TASK TO CARRY OUT
Please print all of the records shown below, exactly as given.

RECORDS PROVIDED

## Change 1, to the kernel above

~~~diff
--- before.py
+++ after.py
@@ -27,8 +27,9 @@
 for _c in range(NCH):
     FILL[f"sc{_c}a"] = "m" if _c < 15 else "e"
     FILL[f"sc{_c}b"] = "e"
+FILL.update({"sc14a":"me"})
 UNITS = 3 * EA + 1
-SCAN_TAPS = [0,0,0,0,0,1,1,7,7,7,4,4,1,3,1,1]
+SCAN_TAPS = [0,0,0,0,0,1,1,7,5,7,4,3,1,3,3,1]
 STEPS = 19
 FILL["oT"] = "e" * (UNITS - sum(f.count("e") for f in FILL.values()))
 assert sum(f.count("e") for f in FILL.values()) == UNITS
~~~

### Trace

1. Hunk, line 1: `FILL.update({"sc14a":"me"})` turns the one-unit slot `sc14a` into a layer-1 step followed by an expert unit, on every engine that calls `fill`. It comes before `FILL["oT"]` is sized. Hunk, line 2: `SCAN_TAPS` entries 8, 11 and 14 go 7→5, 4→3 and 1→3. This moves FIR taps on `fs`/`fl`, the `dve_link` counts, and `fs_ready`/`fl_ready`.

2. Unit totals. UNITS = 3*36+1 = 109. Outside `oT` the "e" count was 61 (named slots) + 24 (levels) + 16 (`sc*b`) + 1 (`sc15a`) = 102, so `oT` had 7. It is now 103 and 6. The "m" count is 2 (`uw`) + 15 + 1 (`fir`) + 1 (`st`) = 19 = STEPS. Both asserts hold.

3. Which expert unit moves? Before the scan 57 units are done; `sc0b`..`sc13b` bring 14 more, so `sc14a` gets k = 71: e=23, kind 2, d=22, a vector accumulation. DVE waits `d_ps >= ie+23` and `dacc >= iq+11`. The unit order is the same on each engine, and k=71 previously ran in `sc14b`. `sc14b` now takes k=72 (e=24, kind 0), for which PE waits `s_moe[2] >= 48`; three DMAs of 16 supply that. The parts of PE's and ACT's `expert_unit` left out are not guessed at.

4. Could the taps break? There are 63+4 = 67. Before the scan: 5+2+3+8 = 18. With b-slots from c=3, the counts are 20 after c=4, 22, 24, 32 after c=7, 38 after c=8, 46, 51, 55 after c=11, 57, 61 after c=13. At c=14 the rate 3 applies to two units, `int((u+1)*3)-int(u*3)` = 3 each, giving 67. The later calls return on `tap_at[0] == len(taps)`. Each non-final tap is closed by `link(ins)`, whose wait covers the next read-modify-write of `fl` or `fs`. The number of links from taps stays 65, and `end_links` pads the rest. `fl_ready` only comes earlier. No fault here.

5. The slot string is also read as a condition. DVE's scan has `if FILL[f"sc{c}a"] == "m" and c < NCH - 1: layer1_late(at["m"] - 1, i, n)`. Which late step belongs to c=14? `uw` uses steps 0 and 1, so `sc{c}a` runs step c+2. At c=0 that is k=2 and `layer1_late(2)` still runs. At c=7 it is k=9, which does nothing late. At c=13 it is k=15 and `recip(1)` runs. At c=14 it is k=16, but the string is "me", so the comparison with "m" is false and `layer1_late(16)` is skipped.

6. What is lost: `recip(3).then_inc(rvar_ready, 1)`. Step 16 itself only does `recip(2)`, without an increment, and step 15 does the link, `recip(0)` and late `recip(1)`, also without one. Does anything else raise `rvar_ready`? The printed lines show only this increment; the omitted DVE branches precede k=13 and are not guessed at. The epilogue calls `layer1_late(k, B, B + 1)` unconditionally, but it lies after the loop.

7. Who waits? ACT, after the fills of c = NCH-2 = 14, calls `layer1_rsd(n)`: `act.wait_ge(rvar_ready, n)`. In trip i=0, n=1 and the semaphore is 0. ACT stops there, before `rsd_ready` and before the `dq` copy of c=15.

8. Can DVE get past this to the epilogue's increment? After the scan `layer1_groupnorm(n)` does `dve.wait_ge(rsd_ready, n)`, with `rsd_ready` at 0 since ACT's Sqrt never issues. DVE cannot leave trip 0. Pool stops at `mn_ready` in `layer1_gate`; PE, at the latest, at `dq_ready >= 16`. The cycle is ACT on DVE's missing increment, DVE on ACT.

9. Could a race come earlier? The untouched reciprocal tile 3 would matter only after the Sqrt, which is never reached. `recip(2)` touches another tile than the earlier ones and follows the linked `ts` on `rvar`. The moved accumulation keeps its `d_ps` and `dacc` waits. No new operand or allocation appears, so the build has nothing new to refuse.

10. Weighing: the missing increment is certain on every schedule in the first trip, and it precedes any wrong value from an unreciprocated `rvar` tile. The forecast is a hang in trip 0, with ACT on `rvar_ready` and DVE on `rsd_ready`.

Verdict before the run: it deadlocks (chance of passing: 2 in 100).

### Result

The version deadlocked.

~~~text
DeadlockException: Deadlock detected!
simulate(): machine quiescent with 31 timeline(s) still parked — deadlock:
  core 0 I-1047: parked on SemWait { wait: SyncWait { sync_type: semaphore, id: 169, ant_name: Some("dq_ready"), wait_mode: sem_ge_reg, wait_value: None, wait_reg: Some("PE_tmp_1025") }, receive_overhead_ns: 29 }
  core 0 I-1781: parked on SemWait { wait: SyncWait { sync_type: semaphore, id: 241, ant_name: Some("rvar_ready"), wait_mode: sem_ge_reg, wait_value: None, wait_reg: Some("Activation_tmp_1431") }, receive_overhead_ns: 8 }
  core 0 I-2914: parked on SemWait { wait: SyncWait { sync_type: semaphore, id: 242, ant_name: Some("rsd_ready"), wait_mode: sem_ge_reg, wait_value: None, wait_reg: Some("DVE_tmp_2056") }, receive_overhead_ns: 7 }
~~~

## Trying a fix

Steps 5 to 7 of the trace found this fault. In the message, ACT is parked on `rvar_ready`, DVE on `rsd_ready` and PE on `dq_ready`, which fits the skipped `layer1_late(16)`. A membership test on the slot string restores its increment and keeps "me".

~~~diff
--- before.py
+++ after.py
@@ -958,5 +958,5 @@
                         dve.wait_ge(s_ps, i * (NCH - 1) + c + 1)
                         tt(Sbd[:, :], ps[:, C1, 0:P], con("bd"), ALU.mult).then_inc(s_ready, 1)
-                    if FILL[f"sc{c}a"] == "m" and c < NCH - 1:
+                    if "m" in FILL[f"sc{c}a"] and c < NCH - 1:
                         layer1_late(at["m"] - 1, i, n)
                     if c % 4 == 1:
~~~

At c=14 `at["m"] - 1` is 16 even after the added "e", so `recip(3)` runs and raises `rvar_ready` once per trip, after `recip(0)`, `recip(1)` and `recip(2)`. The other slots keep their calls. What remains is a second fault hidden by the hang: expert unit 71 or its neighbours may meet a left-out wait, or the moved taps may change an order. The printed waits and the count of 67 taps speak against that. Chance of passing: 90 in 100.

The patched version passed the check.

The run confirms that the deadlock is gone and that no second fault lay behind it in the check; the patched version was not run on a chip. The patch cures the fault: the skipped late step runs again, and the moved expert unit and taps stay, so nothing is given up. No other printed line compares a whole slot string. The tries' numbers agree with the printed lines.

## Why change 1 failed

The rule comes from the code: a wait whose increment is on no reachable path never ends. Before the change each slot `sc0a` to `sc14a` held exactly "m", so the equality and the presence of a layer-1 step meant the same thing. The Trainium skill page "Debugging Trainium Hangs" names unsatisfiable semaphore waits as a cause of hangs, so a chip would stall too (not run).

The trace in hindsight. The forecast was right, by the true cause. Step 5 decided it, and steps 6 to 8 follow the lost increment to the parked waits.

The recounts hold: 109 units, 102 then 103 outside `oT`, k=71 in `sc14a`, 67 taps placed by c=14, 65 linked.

THE ANSWER
## Change 1, to the kernel above

~~~diff
--- before.py
+++ after.py
@@ -27,8 +27,9 @@
 for _c in range(NCH):
     FILL[f"sc{_c}a"] = "m" if _c < 15 else "e"
     FILL[f"sc{_c}b"] = "e"
+FILL.update({"sc14a":"me"})
 UNITS = 3 * EA + 1
-SCAN_TAPS = [0,0,0,0,0,1,1,7,7,7,4,4,1,3,1,1]
+SCAN_TAPS = [0,0,0,0,0,1,1,7,5,7,4,3,1,3,3,1]
 STEPS = 19
 FILL["oT"] = "e" * (UNITS - sum(f.count("e") for f in FILL.values()))
 assert sum(f.count("e") for f in FILL.values()) == UNITS
~~~

### Trace

1. Hunk, line 1: `FILL.update({"sc14a":"me"})` turns the one-unit slot `sc14a` into a layer-1 step followed by an expert unit, on every engine that calls `fill`. It comes before `FILL["oT"]` is sized. Hunk, line 2: `SCAN_TAPS` entries 8, 11 and 14 go 7→5, 4→3 and 1→3. This moves FIR taps on `fs`/`fl`, the `dve_link` counts, and `fs_ready`/`fl_ready`.

2. Unit totals. UNITS = 3*36+1 = 109. Outside `oT` the "e" count was 61 (named slots) + 24 (levels) + 16 (`sc*b`) + 1 (`sc15a`) = 102, so `oT` had 7. It is now 103 and 6. The "m" count is 2 (`uw`) + 15 + 1 (`fir`) + 1 (`st`) = 19 = STEPS. Both asserts hold.

3. Which expert unit moves? Before the scan 57 units are done; `sc0b`..`sc13b` bring 14 more, so `sc14a` gets k = 71: e=23, kind 2, d=22, a vector accumulation. DVE waits `d_ps >= ie+23` and `dacc >= iq+11`. The unit order is the same on each engine, and k=71 previously ran in `sc14b`. `sc14b` now takes k=72 (e=24, kind 0), for which PE waits `s_moe[2] >= 48`; three DMAs of 16 supply that. The parts of PE's and ACT's `expert_unit` left out are not guessed at.

4. Could the taps break? There are 63+4 = 67. Before the scan: 5+2+3+8 = 18. With b-slots from c=3, the counts are 20 after c=4, 22, 24, 32 after c=7, 38 after c=8, 46, 51, 55 after c=11, 57, 61 after c=13. At c=14 the rate 3 applies to two units, `int((u+1)*3)-int(u*3)` = 3 each, giving 67. The later calls return on `tap_at[0] == len(taps)`. Each non-final tap is closed by `link(ins)`, whose wait covers the next read-modify-write of `fl` or `fs`. The number of links from taps stays 65, and `end_links` pads the rest. `fl_ready` only comes earlier. No fault here.

5. The slot string is also read as a condition. DVE's scan has `if FILL[f"sc{c}a"] == "m" and c < NCH - 1: layer1_late(at["m"] - 1, i, n)`. Which late step belongs to c=14? `uw` uses steps 0 and 1, so `sc{c}a` runs step c+2. At c=0 that is k=2 and `layer1_late(2)` still runs. At c=7 it is k=9, which does nothing late. At c=13 it is k=15 and `recip(1)` runs. At c=14 it is k=16, but the string is "me", so the comparison with "m" is false and `layer1_late(16)` is skipped.

6. What is lost: `recip(3).then_inc(rvar_ready, 1)`. Step 16 itself only does `recip(2)`, without an increment, and step 15 does the link, `recip(0)` and late `recip(1)`, also without one. Does anything else raise `rvar_ready`? The printed lines show only this increment; the omitted DVE branches precede k=13 and are not guessed at. The epilogue calls `layer1_late(k, B, B + 1)` unconditionally, but it lies after the loop.

7. Who waits? ACT, after the fills of c = NCH-2 = 14, calls `layer1_rsd(n)`: `act.wait_ge(rvar_ready, n)`. In trip i=0, n=1 and the semaphore is 0. ACT stops there, before `rsd_ready` and before the `dq` copy of c=15.

8. Can DVE get past this to the epilogue's increment? After the scan `layer1_groupnorm(n)` does `dve.wait_ge(rsd_ready, n)`, with `rsd_ready` at 0 since ACT's Sqrt never issues. DVE cannot leave trip 0. Pool stops at `mn_ready` in `layer1_gate`; PE, at the latest, at `dq_ready >= 16`. The cycle is ACT on DVE's missing increment, DVE on ACT.

9. Could a race come earlier? The untouched reciprocal tile 3 would matter only after the Sqrt, which is never reached. `recip(2)` touches another tile than the earlier ones and follows the linked `ts` on `rvar`. The moved accumulation keeps its `d_ps` and `dacc` waits. No new operand or allocation appears, so the build has nothing new to refuse.

10. Weighing: the missing increment is certain on every schedule in the first trip, and it precedes any wrong value from an unreciprocated `rvar` tile. The forecast is a hang in trip 0, with ACT on `rvar_ready` and DVE on `rsd_ready`.

Verdict before the run: it deadlocks (chance of passing: 2 in 100).

### Result

The version deadlocked.

~~~text
DeadlockException: Deadlock detected!
simulate(): machine quiescent with 31 timeline(s) still parked — deadlock:
  core 0 I-1047: parked on SemWait { wait: SyncWait { sync_type: semaphore, id: 169, ant_name: Some("dq_ready"), wait_mode: sem_ge_reg, wait_value: None, wait_reg: Some("PE_tmp_1025") }, receive_overhead_ns: 29 }
  core 0 I-1781: parked on SemWait { wait: SyncWait { sync_type: semaphore, id: 241, ant_name: Some("rvar_ready"), wait_mode: sem_ge_reg, wait_value: None, wait_reg: Some("Activation_tmp_1431") }, receive_overhead_ns: 8 }
  core 0 I-2914: parked on SemWait { wait: SyncWait { sync_type: semaphore, id: 242, ant_name: Some("rsd_ready"), wait_mode: sem_ge_reg, wait_value: None, wait_reg: Some("DVE_tmp_2056") }, receive_overhead_ns: 7 }
~~~

## Trying a fix

Steps 5 to 7 of the trace found this fault. In the message, ACT is parked on `rvar_ready`, DVE on `rsd_ready` and PE on `dq_ready`, which fits the skipped `layer1_late(16)`. A membership test on the slot string restores its increment and keeps "me".

~~~diff
--- before.py
+++ after.py
@@ -958,5 +958,5 @@
                         dve.wait_ge(s_ps, i * (NCH - 1) + c + 1)
                         tt(Sbd[:, :], ps[:, C1, 0:P], con("bd"), ALU.mult).then_inc(s_ready, 1)
-                    if FILL[f"sc{c}a"] == "m" and c < NCH - 1:
+                    if "m" in FILL[f"sc{c}a"] and c < NCH - 1:
                         layer1_late(at["m"] - 1, i, n)
                     if c % 4 == 1:
~~~

At c=14 `at["m"] - 1` is 16 even after the added "e", so `recip(3)` runs and raises `rvar_ready` once per trip, after `recip(0)`, `recip(1)` and `recip(2)`. The other slots keep their calls. What remains is a second fault hidden by the hang: expert unit 71 or its neighbours may meet a left-out wait, or the moved taps may change an order. The printed waits and the count of 67 taps speak against that. Chance of passing: 90 in 100.

The patched version passed the check.

The run confirms that the deadlock is gone and that no second fault lay behind it in the check; the patched version was not run on a chip. The patch cures the fault: the skipped late step runs again, and the moved expert unit and taps stay, so nothing is given up. No other printed line compares a whole slot string. The tries' numbers agree with the printed lines.

## Why change 1 failed

The rule comes from the code: a wait whose increment is on no reachable path never ends. Before the change each slot `sc0a` to `sc14a` held exactly "m", so the equality and the presence of a layer-1 step meant the same thing. The Trainium skill page "Debugging Trainium Hangs" names unsatisfiable semaphore waits as a cause of hangs, so a chip would stall too (not run).

The trace in hindsight. The forecast was right, by the true cause. Step 5 decided it, and steps 6 to 8 follow the lost increment to the parked waits.

The recounts hold: 109 units, 102 then 103 outside `oT`, k=71 in `sc14a`, 67 taps placed by c=14, 65 linked.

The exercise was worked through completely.